(PROVIDED DATA)

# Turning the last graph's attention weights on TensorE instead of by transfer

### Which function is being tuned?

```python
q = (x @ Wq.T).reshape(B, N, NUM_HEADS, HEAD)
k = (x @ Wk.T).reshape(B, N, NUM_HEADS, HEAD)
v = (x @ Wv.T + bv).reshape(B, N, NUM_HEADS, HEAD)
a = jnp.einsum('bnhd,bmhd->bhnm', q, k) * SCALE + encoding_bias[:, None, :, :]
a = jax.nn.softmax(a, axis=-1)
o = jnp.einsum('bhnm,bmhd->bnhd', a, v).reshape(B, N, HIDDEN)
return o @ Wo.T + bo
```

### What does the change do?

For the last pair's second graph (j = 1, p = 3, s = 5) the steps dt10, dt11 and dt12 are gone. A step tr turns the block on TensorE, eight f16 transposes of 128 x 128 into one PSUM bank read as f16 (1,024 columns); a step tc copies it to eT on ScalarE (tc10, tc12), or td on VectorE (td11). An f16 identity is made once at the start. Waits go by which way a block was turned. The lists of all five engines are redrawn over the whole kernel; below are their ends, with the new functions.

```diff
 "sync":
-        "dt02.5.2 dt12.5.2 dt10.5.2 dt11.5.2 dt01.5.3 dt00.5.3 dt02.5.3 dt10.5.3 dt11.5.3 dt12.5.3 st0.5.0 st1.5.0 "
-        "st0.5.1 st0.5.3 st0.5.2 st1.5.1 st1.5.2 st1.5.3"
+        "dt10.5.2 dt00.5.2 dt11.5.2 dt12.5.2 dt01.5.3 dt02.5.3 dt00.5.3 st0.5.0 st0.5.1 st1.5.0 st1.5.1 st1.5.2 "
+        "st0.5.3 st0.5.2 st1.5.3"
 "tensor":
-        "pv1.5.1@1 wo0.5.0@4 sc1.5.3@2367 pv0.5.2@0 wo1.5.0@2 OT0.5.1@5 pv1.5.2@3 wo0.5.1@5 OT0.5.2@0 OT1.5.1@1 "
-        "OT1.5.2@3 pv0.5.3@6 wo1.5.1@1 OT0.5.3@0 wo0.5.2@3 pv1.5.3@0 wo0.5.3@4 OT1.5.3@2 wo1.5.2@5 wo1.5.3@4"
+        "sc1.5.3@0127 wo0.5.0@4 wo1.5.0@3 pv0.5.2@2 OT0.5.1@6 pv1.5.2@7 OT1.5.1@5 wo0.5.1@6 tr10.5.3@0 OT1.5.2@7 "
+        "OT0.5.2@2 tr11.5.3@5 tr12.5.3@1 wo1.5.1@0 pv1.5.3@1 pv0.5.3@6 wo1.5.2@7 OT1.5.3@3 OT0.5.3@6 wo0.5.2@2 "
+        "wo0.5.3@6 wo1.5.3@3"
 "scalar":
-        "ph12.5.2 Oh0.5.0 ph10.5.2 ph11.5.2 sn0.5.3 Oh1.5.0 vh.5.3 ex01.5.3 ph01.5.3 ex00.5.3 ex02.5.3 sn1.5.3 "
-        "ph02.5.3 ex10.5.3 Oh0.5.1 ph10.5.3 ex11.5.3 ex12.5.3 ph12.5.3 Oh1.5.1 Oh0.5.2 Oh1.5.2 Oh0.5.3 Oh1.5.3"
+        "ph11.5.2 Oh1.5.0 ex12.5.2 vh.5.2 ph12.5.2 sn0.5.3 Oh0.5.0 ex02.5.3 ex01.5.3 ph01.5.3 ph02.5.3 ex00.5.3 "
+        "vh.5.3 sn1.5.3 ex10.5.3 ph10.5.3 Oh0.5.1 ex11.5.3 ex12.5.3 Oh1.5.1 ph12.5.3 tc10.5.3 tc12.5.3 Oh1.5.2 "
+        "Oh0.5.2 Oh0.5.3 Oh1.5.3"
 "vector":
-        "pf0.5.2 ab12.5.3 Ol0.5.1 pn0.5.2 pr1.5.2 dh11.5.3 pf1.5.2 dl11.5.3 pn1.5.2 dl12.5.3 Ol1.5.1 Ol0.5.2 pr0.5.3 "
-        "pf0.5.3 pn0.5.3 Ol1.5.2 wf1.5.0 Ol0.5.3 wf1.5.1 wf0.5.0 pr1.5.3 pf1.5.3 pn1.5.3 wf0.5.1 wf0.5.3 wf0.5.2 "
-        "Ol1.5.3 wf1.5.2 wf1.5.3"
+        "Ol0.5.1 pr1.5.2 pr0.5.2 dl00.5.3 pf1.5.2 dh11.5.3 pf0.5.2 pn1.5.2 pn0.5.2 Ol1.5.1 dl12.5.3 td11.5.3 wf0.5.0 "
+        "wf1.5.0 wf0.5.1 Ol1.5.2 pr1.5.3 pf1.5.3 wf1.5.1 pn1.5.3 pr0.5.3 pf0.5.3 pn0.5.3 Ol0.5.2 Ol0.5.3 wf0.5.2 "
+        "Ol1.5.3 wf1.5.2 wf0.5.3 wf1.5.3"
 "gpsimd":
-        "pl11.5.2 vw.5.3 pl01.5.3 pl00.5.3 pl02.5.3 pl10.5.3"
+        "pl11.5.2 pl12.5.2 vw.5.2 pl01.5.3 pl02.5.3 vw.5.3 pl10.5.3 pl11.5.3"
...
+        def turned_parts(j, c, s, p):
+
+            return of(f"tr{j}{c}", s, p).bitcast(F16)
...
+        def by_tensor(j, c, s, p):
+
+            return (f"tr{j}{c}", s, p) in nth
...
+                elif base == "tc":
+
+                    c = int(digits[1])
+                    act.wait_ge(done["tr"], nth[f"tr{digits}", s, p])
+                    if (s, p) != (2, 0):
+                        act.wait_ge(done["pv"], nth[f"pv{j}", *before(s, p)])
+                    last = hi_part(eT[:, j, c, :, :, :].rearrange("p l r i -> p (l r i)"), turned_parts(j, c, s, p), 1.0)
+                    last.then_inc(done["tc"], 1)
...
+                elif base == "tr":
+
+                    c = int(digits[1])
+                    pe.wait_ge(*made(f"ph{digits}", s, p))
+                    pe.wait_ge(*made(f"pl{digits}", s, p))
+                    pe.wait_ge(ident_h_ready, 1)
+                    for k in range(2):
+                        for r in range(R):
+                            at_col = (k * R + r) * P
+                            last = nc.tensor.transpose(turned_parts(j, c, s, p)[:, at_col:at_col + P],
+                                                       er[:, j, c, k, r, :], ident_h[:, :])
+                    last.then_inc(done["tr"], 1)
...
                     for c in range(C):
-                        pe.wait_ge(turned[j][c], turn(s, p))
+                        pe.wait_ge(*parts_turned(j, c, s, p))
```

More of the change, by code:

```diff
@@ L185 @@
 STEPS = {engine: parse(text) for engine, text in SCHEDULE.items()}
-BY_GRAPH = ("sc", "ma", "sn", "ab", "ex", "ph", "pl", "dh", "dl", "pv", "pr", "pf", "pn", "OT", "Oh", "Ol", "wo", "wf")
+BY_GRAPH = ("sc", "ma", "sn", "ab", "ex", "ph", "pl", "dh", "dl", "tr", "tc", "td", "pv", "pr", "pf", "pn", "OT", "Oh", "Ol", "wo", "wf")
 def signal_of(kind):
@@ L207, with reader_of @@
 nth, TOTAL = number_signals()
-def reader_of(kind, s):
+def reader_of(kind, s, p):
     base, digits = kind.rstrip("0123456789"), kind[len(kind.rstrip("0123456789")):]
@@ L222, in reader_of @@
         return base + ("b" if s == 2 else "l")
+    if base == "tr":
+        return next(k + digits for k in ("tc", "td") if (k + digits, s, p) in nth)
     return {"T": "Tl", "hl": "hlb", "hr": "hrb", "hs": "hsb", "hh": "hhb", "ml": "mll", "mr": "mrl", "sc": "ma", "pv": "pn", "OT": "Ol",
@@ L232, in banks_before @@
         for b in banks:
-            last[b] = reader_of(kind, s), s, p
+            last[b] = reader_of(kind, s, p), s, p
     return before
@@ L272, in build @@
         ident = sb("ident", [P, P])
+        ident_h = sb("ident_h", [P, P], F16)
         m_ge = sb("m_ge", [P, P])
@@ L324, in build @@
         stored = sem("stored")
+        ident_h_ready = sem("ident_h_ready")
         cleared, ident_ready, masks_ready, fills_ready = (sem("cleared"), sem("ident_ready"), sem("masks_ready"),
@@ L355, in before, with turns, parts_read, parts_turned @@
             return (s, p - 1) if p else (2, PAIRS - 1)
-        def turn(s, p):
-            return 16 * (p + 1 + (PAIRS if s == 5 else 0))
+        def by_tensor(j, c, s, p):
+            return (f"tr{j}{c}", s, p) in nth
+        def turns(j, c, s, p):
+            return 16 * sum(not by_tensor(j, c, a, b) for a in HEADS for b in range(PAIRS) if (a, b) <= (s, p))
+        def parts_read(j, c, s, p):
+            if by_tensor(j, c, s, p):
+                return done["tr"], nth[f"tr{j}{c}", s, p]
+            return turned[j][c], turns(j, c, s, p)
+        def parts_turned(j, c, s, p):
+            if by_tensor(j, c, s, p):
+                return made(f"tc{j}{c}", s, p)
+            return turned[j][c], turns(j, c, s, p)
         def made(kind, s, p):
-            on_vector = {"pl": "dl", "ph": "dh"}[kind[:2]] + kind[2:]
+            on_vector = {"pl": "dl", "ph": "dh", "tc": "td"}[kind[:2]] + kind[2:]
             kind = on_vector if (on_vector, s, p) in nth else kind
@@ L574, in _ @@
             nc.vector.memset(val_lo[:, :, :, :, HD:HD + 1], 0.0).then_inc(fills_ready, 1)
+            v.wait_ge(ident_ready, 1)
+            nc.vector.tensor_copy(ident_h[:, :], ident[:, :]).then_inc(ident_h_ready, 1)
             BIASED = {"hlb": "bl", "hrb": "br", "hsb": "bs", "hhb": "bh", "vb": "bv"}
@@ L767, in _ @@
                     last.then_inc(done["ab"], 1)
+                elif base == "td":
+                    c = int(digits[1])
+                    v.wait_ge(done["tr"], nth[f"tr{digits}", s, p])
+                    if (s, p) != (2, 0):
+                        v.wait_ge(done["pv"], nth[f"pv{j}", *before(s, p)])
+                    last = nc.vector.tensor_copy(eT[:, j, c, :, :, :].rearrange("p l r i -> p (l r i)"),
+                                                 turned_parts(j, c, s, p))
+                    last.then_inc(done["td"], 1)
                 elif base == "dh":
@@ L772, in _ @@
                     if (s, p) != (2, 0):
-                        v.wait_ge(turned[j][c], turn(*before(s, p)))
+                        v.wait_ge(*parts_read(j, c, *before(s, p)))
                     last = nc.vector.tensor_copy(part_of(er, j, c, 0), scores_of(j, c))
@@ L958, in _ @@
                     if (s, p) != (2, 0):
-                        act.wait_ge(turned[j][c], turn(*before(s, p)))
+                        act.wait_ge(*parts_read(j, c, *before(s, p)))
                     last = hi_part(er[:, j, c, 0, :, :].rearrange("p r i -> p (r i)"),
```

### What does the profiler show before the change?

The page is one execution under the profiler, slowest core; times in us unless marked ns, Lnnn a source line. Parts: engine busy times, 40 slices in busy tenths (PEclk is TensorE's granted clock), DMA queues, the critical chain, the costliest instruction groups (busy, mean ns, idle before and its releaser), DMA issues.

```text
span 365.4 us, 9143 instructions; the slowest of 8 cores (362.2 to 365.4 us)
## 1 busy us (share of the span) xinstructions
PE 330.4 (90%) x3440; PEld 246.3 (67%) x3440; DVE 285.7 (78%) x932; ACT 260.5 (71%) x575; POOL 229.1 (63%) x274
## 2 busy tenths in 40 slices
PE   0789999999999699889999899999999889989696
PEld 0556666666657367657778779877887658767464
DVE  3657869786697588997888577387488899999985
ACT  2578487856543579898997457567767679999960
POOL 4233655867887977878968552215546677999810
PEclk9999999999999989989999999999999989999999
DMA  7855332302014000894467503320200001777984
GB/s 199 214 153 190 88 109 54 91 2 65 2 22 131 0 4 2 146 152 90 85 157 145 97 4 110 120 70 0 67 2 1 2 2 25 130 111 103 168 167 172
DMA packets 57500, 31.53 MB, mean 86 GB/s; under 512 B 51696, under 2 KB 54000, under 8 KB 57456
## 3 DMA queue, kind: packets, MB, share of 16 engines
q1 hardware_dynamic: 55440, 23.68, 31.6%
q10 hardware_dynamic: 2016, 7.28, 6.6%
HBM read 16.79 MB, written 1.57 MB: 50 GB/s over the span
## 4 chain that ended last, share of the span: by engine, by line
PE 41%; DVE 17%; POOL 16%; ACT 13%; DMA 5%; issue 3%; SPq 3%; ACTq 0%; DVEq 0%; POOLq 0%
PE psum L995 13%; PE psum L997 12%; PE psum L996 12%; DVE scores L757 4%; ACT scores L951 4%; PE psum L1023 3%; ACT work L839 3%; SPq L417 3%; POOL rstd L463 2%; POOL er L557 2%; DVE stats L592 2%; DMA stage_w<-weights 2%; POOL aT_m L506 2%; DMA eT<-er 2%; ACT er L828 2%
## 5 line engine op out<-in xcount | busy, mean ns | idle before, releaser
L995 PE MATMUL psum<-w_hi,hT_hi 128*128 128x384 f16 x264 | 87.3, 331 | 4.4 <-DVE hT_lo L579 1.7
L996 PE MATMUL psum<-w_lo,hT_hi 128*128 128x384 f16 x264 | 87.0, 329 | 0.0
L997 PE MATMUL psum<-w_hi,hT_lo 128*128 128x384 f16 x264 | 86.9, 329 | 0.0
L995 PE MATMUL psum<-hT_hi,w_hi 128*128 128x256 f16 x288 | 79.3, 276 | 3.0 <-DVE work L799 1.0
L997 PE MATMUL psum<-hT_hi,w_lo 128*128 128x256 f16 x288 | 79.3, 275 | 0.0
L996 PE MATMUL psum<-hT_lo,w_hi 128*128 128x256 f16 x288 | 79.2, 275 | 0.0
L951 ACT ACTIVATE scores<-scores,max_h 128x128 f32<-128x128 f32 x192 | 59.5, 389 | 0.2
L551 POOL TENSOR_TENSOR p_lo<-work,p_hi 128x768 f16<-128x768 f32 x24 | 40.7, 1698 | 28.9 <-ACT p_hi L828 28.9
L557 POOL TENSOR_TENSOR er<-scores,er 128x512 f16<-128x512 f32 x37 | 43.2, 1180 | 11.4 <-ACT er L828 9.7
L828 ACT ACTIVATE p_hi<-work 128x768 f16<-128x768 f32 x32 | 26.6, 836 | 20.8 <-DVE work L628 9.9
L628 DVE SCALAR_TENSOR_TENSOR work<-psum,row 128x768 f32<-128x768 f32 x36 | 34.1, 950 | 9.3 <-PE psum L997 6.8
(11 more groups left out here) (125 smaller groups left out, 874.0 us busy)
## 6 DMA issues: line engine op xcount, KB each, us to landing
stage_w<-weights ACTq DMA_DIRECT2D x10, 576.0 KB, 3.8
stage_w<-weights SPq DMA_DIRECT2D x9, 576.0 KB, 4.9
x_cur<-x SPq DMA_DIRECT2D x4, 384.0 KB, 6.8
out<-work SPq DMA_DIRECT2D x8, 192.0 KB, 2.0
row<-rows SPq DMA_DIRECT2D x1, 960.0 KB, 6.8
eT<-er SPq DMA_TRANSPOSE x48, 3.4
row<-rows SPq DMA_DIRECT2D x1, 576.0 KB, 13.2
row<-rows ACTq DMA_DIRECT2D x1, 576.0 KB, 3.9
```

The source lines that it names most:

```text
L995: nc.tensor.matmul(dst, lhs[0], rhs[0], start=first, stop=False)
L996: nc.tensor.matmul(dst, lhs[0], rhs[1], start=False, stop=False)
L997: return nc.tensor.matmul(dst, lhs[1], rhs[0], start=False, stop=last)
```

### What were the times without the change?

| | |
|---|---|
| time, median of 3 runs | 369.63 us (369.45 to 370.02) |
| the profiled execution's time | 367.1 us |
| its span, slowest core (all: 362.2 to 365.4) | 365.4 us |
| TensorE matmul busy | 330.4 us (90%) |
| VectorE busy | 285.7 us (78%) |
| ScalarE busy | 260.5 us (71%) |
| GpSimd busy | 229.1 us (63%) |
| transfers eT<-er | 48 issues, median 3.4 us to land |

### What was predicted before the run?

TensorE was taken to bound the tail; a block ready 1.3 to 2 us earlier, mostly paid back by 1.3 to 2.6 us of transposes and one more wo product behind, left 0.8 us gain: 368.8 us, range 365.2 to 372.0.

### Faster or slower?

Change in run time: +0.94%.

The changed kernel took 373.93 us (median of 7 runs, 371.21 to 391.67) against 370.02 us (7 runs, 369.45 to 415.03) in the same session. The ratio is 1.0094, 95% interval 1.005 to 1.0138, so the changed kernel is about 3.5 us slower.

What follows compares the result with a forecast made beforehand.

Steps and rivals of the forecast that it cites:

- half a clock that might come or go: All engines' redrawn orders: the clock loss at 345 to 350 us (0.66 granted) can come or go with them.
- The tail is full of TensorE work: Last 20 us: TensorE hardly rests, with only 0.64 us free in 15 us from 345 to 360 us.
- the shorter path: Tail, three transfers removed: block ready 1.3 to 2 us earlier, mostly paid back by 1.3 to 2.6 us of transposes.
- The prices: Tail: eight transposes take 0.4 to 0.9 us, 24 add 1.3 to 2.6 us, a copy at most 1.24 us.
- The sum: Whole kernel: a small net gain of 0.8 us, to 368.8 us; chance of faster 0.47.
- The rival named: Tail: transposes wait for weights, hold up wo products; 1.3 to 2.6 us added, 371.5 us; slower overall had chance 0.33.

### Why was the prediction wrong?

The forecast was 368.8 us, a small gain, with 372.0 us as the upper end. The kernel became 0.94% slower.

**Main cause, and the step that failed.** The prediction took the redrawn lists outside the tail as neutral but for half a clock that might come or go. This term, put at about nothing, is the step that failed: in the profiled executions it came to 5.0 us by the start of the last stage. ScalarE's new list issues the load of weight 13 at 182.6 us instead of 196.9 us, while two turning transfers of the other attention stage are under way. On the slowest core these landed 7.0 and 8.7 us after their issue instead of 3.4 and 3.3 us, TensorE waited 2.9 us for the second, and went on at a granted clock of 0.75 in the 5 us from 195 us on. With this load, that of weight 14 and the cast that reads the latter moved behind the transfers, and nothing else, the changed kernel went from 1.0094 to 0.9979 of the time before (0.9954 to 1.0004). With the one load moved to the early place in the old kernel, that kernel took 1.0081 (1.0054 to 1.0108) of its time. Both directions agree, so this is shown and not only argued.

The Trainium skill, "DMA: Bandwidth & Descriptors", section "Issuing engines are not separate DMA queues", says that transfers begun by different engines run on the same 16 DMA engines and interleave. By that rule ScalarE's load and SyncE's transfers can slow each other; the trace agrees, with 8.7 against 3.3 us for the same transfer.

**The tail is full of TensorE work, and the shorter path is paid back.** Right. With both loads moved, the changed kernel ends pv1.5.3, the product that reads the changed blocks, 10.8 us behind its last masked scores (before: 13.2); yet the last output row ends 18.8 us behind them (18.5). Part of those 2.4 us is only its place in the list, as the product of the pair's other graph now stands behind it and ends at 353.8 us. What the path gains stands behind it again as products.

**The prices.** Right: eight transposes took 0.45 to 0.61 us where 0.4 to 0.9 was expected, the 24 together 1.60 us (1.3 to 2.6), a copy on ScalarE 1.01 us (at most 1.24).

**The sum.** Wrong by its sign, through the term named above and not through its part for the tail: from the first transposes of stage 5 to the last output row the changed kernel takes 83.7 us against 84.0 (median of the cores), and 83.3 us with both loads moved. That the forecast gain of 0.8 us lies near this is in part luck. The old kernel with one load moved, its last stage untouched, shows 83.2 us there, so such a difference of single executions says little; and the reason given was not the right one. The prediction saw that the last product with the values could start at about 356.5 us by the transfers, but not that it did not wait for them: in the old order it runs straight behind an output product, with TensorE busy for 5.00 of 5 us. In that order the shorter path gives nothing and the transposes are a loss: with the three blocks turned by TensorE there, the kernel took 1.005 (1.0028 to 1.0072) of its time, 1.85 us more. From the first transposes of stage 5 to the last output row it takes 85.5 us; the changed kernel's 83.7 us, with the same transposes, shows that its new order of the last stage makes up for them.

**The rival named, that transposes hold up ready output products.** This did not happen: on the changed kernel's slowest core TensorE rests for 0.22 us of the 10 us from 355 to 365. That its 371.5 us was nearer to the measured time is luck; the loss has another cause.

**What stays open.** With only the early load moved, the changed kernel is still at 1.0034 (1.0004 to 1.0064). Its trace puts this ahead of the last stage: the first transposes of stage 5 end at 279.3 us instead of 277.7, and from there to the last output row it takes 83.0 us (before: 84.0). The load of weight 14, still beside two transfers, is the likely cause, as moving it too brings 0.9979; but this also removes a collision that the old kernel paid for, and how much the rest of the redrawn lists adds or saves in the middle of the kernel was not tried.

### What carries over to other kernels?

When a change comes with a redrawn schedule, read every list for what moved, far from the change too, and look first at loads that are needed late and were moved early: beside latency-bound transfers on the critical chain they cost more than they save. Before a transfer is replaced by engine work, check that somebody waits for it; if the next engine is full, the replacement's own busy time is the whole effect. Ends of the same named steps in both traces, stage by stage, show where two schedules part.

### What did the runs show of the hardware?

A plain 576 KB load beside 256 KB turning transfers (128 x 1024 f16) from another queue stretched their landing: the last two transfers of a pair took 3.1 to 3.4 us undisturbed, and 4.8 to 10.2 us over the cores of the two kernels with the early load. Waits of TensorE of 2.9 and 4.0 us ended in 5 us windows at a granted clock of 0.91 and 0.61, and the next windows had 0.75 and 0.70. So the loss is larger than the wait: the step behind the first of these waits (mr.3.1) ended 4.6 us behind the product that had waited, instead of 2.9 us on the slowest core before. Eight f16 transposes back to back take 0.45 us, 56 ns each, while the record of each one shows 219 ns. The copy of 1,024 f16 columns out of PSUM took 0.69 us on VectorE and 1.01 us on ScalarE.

(End PROVIDED DATA)

* **WHAT TO WORK ON**:
Which lines of the listing include the string "back"? Pull them out.

* **WRITTEN ANSWER**:
TensorE was taken to bound the tail; a block ready 1.3 to 2 us earlier, mostly paid back by 1.3 to 2.6 us of transposes and one more wo product behind, left 0.8 us gain: 368.8 us, range 365.2 to 372.0.
- the shorter path: Tail, three transfers removed: block ready 1.3 to 2 us earlier, mostly paid back by 1.3 to 2.6 us of transposes.
**The tail is full of TensorE work, and the shorter path is paid back.** Right. With both loads moved, the changed kernel ends pv1.5.3, the product that reads the changed blocks, 10.8 us behind its last masked scores (before: 13.2); yet the last output row ends 18.8 us behind them (18.5). Part of those 2.4 us is only its place in the list, as the product of the pair's other graph now stands behind it and ends at 353.8 us. What the path gains stands behind it again as products.
A plain 576 KB load beside 256 KB turning transfers (128 x 1024 f16) from another queue stretched their landing: the last two transfers of a pair took 3.1 to 3.4 us undisturbed, and 4.8 to 10.2 us over the cores of the two kernels with the early load. Waits of TensorE of 2.9 and 4.0 us ended in 5 us windows at a granted clock of 0.91 and 0.61, and the next windows had 0.75 and 0.70. So the loss is larger than the wait: the step behind the first of these waits (mr.3.1) ended 4.6 us behind the product that had waited, instead of 2.9 us on the slowest core before. Eight f16 transposes back to back take 0.45 us, 56 ns each, while the record of each one shows 219 ns. The copy of 1,024 f16 columns out of PSUM took 0.69 us on VectorE and 1.01 us on ScalarE.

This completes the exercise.